Location
- Pound Road Oldbury, West Midlands, B68 8NE England
- 52°28′49″N 2°00′36″W﻿ / ﻿52.4802°N 2.0101°W

Information
- Type: Academy
- Local authority: Sandwell
- Department for Education URN: 137701 Tables
- Ofsted: Reports
- Head teacher: Barry Morley
- Gender: Mixed
- Age: 11 to 16
- Enrolment: 1341
- Website: https://oldburyacademy.com

= Oldbury Academy =

Oldbury Academy (formerly Oldbury College of Sport) is a mixed secondary school and former sixth form located in Oldbury, West Midlands, England. It opened as a merger of Warley High School (formerly Oldbury Tech) and Langley High School (formerly Oldbury Grammar) on 1 January 1999. The head teacher, John Martin, led the merger of the two schools from 1983 until 1999. Phil Shackleton took over as head teacher until summer 2024, when he became executive head teacher for Stour Vale Academy Trust, which he had led the school into a few years earlier.

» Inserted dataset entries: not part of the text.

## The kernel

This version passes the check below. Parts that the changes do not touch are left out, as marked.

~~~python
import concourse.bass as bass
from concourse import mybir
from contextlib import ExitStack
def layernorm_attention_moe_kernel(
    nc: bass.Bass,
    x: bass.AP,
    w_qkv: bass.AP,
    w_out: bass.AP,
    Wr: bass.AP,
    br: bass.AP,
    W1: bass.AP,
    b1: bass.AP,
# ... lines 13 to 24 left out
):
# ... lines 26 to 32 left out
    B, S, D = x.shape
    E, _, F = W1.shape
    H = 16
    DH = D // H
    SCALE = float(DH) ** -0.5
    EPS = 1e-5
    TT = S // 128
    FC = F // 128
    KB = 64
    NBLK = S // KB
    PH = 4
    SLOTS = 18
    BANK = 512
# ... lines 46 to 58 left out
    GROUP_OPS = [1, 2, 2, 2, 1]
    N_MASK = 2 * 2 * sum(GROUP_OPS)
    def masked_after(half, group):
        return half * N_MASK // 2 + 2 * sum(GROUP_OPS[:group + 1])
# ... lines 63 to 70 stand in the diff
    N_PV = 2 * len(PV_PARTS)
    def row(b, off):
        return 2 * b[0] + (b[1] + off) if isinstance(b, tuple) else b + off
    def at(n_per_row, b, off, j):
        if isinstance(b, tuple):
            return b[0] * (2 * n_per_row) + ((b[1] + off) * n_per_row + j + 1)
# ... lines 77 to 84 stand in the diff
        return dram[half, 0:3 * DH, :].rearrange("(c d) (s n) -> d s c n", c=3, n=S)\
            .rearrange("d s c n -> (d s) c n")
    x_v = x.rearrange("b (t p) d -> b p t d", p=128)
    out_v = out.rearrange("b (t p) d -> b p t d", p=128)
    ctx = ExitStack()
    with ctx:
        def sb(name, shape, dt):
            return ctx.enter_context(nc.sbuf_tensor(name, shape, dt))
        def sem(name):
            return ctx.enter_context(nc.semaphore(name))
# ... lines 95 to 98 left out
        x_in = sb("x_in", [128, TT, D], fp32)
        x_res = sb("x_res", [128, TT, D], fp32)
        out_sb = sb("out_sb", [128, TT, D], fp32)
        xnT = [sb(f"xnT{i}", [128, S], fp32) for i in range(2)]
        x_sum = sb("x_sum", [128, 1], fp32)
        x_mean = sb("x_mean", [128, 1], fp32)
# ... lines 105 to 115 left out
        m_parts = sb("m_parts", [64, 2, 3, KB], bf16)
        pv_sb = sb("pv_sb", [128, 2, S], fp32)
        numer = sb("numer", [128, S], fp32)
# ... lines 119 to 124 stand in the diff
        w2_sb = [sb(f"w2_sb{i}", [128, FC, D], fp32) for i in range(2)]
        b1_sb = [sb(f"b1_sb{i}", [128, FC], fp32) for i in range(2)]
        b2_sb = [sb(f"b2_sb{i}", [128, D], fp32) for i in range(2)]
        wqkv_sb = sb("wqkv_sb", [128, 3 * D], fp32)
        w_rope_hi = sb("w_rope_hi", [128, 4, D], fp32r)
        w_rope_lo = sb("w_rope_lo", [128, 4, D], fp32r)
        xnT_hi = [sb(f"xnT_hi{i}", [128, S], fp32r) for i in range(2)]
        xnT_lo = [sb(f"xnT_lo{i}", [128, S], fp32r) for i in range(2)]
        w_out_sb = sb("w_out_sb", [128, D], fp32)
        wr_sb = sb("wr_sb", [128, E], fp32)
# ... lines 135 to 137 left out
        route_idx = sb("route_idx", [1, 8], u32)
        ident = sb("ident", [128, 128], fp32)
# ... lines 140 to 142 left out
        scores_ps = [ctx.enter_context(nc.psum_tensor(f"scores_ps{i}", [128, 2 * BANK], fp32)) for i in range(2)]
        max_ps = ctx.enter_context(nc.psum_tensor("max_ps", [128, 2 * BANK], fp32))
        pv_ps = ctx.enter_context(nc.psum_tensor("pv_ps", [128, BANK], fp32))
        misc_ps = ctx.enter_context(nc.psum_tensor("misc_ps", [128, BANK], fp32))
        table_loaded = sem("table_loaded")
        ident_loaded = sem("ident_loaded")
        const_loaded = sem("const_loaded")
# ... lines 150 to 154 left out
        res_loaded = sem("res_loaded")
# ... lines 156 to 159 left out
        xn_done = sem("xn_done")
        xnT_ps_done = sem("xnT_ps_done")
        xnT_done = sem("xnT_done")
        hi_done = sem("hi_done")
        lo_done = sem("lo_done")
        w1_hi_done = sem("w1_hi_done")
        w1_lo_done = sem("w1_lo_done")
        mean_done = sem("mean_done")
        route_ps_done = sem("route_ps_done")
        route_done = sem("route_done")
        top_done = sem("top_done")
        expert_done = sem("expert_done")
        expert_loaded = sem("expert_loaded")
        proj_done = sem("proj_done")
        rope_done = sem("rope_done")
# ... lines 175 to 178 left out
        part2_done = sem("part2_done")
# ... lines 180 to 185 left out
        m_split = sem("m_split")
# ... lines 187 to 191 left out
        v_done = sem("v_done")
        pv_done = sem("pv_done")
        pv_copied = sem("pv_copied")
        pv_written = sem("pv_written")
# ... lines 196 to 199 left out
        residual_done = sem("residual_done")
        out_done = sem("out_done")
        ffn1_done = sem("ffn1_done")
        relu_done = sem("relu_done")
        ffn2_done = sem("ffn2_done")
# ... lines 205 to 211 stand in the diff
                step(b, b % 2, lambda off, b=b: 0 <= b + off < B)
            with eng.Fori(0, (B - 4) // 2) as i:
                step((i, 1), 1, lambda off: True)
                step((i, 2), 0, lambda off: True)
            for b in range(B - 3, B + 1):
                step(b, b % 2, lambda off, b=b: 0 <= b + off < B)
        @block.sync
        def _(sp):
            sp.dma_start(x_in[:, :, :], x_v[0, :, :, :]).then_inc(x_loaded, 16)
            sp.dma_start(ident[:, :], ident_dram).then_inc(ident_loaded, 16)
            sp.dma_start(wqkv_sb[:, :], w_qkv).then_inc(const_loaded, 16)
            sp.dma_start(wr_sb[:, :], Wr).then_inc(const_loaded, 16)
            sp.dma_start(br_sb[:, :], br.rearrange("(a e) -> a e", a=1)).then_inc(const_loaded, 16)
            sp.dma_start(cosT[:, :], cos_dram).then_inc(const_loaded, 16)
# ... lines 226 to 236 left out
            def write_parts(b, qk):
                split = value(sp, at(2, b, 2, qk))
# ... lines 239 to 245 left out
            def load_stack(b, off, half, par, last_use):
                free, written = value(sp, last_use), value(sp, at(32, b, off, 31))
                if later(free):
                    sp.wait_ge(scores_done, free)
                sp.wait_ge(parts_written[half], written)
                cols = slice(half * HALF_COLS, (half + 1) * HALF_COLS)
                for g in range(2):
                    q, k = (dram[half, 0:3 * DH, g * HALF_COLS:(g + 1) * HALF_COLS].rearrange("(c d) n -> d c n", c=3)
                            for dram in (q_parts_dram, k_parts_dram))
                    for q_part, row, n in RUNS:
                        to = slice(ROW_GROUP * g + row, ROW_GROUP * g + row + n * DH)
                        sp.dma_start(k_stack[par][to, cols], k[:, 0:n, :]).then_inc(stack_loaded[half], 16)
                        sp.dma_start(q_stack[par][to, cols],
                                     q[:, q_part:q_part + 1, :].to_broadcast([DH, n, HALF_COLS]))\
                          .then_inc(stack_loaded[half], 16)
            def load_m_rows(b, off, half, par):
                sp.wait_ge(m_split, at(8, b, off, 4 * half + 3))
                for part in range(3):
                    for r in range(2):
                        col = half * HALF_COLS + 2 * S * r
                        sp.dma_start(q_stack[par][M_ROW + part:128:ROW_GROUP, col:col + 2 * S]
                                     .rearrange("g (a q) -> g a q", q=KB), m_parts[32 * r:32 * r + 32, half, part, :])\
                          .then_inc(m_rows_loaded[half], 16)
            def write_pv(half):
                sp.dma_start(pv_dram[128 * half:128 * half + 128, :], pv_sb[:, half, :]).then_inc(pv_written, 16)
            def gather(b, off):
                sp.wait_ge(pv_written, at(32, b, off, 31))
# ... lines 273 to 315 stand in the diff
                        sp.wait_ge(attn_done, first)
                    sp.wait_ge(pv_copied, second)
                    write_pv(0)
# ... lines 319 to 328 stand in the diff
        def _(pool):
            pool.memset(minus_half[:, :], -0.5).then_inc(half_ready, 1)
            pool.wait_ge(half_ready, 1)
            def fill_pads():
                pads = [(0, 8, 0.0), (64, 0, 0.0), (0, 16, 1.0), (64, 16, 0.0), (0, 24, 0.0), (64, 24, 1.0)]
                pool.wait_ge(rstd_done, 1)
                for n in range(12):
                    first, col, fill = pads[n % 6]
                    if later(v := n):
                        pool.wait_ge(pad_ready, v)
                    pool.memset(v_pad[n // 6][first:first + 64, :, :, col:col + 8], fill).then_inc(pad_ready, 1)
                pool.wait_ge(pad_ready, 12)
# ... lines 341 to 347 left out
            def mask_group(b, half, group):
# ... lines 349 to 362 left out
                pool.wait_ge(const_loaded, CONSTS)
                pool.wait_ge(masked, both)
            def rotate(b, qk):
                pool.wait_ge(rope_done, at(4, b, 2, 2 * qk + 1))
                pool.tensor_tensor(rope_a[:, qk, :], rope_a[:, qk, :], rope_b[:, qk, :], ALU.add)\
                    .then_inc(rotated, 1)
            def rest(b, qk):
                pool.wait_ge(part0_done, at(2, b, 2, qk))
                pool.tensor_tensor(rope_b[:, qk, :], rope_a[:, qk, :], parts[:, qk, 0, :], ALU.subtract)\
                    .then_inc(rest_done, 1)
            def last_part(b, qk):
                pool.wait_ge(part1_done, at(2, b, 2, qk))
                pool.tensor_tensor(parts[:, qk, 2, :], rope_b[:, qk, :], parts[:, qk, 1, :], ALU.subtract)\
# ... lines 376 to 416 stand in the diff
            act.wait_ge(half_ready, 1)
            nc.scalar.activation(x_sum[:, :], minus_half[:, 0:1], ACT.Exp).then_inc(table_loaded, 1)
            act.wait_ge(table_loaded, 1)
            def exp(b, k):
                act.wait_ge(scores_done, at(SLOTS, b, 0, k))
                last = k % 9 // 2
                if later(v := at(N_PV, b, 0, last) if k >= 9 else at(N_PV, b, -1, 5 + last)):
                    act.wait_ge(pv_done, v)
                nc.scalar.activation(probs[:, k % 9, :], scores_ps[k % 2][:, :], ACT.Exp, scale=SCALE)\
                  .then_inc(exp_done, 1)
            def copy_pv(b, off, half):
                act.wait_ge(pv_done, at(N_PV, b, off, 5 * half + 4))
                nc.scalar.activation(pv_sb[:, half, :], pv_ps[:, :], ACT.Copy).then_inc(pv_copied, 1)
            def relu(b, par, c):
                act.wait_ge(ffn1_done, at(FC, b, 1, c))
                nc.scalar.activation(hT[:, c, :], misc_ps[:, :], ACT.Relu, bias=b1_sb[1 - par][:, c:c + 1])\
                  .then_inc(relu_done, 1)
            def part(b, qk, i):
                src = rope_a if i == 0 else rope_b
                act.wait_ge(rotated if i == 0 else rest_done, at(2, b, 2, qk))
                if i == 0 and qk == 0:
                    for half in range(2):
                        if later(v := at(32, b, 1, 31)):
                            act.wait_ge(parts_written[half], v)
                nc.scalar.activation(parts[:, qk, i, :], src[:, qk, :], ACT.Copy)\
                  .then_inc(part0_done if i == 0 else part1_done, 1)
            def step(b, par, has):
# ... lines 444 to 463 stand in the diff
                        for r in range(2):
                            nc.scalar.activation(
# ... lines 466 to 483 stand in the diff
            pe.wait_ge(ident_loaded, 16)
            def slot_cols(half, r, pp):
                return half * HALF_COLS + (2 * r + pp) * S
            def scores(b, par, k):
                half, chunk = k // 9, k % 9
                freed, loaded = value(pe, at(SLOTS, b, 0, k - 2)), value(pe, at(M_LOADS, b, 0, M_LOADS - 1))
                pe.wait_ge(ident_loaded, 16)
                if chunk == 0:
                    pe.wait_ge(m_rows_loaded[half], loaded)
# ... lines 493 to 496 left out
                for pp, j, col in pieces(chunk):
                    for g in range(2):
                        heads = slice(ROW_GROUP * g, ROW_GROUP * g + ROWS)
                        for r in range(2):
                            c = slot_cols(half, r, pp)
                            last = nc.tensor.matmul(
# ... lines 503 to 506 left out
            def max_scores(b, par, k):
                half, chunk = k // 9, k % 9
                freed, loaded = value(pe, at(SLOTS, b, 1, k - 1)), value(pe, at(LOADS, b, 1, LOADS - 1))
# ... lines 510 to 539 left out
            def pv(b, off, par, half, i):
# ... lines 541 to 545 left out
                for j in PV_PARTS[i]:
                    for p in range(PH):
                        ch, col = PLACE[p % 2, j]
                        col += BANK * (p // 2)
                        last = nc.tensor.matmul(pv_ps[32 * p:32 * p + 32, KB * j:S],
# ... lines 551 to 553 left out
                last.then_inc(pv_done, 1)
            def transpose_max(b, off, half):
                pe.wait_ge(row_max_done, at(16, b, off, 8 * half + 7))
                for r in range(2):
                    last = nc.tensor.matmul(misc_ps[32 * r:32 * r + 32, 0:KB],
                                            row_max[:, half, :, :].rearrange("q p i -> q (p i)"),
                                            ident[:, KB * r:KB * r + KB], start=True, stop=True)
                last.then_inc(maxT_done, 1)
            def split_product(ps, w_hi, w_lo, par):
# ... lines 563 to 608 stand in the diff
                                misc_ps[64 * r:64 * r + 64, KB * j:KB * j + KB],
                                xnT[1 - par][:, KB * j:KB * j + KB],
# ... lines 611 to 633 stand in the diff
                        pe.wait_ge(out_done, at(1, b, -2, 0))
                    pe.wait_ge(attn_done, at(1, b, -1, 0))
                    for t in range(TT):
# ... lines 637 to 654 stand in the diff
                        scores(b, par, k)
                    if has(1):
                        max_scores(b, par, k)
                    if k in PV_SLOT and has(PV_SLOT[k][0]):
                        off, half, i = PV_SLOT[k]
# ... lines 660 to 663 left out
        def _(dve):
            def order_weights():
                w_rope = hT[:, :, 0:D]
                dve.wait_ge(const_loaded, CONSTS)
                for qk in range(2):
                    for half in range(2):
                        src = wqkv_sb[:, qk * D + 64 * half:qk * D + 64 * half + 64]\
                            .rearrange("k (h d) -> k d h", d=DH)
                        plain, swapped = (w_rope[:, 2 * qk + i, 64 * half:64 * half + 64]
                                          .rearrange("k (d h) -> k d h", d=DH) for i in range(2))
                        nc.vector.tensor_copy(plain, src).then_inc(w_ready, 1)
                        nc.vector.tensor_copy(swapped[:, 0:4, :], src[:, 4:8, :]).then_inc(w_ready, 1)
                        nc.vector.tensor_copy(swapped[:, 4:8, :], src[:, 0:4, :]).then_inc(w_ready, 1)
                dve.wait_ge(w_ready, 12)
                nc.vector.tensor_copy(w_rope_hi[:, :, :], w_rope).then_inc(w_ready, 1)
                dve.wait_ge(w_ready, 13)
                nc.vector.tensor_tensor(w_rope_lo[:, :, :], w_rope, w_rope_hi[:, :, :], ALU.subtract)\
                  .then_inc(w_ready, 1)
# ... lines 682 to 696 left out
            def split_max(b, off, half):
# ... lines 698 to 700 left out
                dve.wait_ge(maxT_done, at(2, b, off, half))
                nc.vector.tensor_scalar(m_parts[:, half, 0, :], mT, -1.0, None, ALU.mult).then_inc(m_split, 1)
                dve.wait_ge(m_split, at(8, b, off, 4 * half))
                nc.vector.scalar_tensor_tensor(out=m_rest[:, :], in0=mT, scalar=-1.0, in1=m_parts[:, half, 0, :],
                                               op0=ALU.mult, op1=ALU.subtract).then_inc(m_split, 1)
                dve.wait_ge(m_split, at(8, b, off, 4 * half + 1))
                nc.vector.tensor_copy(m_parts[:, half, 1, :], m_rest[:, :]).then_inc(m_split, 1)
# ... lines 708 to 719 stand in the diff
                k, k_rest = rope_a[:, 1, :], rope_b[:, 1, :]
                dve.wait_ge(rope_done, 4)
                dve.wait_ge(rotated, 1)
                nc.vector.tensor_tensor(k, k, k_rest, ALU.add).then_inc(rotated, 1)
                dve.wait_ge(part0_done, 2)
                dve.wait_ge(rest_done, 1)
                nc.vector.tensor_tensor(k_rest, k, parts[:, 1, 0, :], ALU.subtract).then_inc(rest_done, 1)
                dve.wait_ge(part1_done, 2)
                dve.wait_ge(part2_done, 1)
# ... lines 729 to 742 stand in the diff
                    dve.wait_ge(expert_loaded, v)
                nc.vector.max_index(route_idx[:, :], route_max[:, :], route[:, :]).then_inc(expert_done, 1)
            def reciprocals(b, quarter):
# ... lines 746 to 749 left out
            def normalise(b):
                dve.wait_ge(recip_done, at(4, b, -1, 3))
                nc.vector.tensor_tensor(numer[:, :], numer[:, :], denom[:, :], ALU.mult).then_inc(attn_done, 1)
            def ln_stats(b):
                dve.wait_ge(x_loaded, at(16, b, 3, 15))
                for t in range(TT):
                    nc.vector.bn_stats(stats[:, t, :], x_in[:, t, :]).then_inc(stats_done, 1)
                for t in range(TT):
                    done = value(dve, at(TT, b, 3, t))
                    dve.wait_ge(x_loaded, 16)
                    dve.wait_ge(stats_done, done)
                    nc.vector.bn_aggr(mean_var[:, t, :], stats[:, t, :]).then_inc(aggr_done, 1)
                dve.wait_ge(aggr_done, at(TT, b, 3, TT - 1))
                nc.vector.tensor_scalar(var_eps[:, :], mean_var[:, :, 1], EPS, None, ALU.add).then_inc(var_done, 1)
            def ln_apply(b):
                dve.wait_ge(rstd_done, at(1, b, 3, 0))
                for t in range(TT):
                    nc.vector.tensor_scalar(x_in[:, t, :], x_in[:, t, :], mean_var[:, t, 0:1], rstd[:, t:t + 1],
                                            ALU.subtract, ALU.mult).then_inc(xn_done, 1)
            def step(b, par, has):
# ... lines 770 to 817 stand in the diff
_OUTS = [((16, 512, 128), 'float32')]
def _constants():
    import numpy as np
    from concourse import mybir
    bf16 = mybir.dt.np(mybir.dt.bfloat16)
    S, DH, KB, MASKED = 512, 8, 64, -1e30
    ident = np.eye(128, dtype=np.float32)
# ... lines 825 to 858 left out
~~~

Since September 2024, the school has been led by head teacher Mr. B Morley, who joined the school from Windsor Academy in Halesowen, where he was the Deputy head teacher. The school is also aiming to provide students a "nutritious" start to the day by handing out free bagels at the start of every school day, as part of the National School Breakfast Programme.

==Awards==
The school has aimed to achieve the National Healthy Schools Award by bringing catering in-house and teaching the benefits of healthy living in lessons throughout the curriculum. As part of the school's emphasis on sports, it has been awarded funding for a School Sport Coordinator scheme. During the summer months, the school is host to West Bromwich Albion F.C. soccer camps. The school also offers numerous sporting activities throughout the year.

==Controversy==

It was reported in June 2013 that Birmingham University lecturer, Christopher Hill, had written to Education Secretary, Michael Gove, claiming the school was offering unfair £200 'incentives' for certain pupils to gain a C grade in GCSE English and Maths at a potential cost of £10,000. Michael Gove took no action. Headmaster John Martin publicly acknowledged the scheme but put the cost at £400 for the year and hailed it a success.